Add another slider that determines your up-and-down position, and you've got a square. Each point on the square has a unique set of slider positions.
Add another slider that determines your out-and-in position, and you've got a cube. Again, these are easy to picture. Every point in the cube has a unique combination of slider positions that gets you to that point.
Now think of a cube with a slider control below it that lets you slide from intense red on one end through dark red and to black on the other. Now you've got four axes you can move around -- height, width, depth and redness. The top right front corner of the bright red cube is a certain "colour distance" from the corner of the top right front black cube. That this is not a spatial dimension isn't particularly relevant; we're just picturing a dimension as redness for convenience.

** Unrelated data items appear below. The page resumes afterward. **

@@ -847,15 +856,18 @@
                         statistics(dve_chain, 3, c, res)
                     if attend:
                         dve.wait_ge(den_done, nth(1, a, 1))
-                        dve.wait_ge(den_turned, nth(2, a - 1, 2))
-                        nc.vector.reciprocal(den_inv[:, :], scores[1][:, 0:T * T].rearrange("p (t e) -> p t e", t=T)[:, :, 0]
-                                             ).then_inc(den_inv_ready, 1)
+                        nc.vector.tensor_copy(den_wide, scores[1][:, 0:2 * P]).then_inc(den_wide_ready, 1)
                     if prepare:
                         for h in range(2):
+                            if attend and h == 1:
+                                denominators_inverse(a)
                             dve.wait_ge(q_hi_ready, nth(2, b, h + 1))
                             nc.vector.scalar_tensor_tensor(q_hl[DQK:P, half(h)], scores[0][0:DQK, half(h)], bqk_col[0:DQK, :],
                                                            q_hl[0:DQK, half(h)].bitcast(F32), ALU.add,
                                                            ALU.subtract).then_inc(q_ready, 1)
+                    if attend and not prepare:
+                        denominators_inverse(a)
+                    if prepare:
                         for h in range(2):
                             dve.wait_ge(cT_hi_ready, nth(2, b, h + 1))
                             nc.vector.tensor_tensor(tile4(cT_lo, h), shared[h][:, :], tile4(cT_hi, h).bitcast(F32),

Every time you want to add another dimension, add another slider -- just make sure that whatever is sliding is completely independent of every other dimension. Once you've added green and blue sliders then you've got a six-dimensional hypercube. The "distance" between any two 6-d points is a function of how much you have to move how many sliders to get from one to the other.
That analogy gets across one of the key ideas of multi-dimensional spaces: that each dimension is simply another independent degree of freedom through which you can move. But this is a quite mathematical and not very geometric way of thinking about dimensionality, and I want to think about the geometry of these objects. Let's abandon this analogy.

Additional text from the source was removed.